Highlights
- The U.S. may need $2 trillion to rebuild manufacturing capacity in rare earths, semiconductors, batteries, and advanced materials lost to decades of offshoring.
- China now controls roughly 90% of global rare earth refining and permanent magnet production, while the U.S. still lacks critical midstream processing capabilities.
- Rare earth permanent magnets—essential for AI servers, EVs, drones, and defense—are conspicuously absent from most rebuilding roadmaps despite their strategic importance.
- Western dependence on Chinese rare earth refining and magnet manufacturing is projected to persist well into the next decade despite recent investment momentum.
- Capital can build factories, but rebuilding the engineers, metallurgists, supplier networks, and industrial know-how lost over 40 years will take far longer than any election cycle.
McKinsey estimates the United States may need roughly $2 trillion to rebuild manufacturing capacity across strategically important industries. Yet the more important question is not how much rebuilding will cost. It is how America lost these capabilities in the first place. For rare earths, critical minerals, batteries, semiconductors, and advanced materials, the challenge is no longer constructing factories. It is rebuilding industrial ecosystems that were allowed to migrate overseas over several decades.

Source: At One Ventures
The $2 Trillion Bill Arrives: America Pays for Three Decades of Offshoring
America's industrial revival has received a price tag: roughly $2 trillion.

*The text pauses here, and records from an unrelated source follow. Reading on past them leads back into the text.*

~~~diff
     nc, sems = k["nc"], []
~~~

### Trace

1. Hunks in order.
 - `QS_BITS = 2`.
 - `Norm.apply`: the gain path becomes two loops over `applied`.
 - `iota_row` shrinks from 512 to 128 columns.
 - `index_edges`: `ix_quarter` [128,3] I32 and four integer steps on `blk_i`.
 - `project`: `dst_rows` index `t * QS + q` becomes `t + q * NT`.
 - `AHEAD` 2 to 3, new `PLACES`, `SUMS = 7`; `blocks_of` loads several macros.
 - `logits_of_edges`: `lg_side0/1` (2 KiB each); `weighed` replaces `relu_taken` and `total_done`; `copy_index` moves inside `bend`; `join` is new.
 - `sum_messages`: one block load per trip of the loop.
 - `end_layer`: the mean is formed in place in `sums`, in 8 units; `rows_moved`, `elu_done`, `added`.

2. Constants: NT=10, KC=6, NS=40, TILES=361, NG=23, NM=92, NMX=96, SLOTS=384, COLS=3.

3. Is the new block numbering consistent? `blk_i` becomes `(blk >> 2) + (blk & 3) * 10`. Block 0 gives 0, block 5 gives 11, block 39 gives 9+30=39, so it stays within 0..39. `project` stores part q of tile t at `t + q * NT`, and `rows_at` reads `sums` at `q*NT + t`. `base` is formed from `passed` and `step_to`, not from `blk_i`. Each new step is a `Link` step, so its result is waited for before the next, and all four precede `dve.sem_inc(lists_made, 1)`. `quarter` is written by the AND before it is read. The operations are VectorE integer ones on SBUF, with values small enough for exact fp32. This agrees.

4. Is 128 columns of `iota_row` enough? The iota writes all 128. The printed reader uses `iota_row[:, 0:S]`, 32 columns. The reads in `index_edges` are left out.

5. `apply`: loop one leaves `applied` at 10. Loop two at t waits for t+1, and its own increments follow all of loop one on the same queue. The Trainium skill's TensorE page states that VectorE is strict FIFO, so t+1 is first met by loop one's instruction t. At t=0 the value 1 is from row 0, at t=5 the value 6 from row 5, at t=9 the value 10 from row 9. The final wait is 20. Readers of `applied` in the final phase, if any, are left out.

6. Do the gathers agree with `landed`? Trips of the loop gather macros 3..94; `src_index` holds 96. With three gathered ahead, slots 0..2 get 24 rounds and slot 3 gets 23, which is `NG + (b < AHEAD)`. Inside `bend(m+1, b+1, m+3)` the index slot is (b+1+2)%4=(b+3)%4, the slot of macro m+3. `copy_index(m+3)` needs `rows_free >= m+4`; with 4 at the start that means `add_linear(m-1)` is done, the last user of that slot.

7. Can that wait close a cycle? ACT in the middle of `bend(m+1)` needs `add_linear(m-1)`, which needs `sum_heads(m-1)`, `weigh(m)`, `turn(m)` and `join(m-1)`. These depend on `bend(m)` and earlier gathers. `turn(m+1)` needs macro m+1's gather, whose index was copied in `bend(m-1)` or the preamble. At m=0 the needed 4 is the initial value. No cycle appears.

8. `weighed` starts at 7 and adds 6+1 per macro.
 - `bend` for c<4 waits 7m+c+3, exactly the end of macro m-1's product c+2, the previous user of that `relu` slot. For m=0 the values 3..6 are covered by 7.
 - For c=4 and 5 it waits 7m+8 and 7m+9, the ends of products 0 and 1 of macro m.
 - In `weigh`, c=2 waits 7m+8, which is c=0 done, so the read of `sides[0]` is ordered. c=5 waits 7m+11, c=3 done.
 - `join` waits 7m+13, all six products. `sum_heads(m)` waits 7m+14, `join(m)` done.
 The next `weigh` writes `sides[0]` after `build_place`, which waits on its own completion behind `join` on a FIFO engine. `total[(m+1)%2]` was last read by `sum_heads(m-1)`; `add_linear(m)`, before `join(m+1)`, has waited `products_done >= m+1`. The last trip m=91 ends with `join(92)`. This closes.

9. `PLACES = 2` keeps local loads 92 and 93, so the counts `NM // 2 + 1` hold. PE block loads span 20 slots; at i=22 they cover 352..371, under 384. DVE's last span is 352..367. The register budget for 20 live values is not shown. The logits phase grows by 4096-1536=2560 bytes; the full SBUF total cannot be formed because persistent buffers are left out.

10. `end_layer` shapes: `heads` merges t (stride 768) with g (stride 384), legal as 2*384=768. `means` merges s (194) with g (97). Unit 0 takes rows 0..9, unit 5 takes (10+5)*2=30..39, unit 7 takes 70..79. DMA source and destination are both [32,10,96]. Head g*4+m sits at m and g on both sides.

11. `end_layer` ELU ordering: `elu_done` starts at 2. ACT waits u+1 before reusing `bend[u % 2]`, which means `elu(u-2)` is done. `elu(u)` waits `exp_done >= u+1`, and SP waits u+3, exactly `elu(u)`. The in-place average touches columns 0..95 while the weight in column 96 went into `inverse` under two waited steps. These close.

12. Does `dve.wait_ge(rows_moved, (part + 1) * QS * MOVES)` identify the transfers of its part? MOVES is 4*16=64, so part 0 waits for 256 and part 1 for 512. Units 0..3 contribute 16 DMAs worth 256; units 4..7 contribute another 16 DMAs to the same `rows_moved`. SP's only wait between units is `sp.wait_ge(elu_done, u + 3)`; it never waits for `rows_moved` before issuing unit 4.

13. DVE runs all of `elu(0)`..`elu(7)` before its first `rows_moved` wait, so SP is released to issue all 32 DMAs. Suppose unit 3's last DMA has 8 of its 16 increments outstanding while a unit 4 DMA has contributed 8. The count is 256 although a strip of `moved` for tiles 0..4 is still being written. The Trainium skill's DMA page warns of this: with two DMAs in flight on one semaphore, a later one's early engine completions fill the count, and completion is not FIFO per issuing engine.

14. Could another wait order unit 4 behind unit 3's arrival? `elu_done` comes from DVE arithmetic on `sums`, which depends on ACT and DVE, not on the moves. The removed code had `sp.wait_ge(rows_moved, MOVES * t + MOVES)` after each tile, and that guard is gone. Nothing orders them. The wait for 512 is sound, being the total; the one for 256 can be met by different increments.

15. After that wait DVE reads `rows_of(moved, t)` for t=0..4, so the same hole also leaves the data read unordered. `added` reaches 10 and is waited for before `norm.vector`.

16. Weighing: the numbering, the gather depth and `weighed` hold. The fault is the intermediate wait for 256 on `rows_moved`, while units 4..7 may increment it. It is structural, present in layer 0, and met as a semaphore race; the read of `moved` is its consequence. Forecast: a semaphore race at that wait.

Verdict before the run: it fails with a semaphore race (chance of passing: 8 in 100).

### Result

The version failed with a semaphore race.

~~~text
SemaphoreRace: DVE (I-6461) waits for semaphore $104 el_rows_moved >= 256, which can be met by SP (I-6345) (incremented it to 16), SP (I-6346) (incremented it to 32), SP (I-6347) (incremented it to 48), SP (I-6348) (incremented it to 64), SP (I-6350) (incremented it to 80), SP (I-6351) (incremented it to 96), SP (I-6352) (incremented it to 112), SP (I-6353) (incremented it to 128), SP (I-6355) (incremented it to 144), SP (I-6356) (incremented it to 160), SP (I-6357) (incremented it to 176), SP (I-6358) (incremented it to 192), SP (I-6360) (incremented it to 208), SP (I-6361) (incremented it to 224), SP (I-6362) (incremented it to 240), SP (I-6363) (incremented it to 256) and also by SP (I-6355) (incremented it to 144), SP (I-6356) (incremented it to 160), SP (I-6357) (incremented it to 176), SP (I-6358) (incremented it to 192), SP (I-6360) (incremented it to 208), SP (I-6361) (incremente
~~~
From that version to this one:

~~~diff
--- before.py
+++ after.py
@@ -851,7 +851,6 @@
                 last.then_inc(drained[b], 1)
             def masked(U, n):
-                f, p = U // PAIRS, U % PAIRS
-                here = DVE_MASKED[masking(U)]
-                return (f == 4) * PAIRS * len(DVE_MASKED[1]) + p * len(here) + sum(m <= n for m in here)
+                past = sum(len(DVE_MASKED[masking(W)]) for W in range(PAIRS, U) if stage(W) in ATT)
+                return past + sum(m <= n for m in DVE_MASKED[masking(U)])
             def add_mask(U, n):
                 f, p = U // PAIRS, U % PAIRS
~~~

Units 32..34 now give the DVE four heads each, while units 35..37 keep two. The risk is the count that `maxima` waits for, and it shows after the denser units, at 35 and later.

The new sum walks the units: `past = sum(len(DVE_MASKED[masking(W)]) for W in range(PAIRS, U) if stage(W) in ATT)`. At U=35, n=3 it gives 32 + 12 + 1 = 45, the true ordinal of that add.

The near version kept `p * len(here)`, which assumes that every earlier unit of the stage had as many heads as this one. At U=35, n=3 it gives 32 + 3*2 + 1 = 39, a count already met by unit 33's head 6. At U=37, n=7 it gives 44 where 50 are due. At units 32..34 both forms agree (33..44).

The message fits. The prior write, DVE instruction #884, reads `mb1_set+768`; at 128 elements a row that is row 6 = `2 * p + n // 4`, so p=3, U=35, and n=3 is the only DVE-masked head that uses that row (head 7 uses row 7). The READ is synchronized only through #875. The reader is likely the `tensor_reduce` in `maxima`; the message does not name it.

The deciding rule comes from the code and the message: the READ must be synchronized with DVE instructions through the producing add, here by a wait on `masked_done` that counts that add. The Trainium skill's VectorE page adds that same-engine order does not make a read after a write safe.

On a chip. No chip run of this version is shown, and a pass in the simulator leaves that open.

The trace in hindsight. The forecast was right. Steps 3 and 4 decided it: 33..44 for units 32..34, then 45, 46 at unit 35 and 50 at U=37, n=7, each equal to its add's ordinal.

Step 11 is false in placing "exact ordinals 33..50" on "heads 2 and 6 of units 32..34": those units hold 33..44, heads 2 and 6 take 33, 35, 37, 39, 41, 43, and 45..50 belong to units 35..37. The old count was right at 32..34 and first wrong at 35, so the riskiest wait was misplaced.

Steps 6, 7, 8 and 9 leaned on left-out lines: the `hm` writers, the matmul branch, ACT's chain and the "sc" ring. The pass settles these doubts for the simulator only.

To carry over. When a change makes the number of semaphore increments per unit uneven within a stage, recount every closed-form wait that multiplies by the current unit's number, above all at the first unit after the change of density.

Investors should look past the headline. The real story is not the cost of rebuilding. It is the cost of dismantling. Many of the institutions now warning about supply-chain vulnerabilities spent decades championing globalization, outsourcing, and hyper-efficient global production networks.
In 2003, McKinsey published research arguing that offshoring generated net economic benefits for the United States and created value for every dollar moved abroad. At the time, the logic appeared sound. Labor costs fell. Margins expanded. Inflation remained contained. Wall Street rewarded the strategy.
Meanwhile, China quietly converted manufacturing into national strategy.
The Industrial Muscle America Exported
Rare earths provide perhaps the clearest example of what was lost. The United States did not fall behind because China possessed unique geology. America once held leadership positions in rare earth mining, refining, metal-making, alloy production, magnet manufacturing, and advanced materials.
What migrated overseas was industrial capability. Today, China controls approximately 90% of global rare earth refining and permanent magnet production. The United States has made meaningful progress in mining and early-stage processing, but the most critical segments of the value chain—separation, refining, metallurgy, alloy production, and magnet manufacturing—remain overwhelmingly concentrated in China.
The missing link is not the mine.
It is the midstream.
Forty Years of Compounding Versus Four-Year Election Cycles
McKinsey correctly notes that capital may be the easy part. The difficult task is rebuilding engineers, metallurgists, operators, machine shops, supplier networks, industrial parks, transmission infrastructure, and technical know-how. China compounded these advantages over four decades while much of the West optimized for quarterly earnings and increasingly short political cycles.
One notable omission from the chart above is rare earth permanent magnets.
Yet magnets sit inside AI servers, robotics, drones, electric motors, communications equipment, advanced manufacturing systems, and modern defense platforms. Without magnets, these industries do not scale. Without refining, magnets do not scale. Without metallurgical expertise, refining does not scale.
The supply chain is only as strong as its weakest link.
The REEx Bottom Line
The irony is difficult to miss. The same globalization movement that helped justify offshoring now estimates it may cost $2 trillion to rebuild what was lost. And even that figure may understate the challenge. Based on current project pipelines, permitting timelines, workforce constraints, capital requirements, and processing capacity, Western dependence on Chinese rare earth refining, magnet manufacturing, and critical mineral processing is likely to persist well into the next decade. Progress is real, but the gap remains enormous.
Money can build factories. Industrial capability takes generations.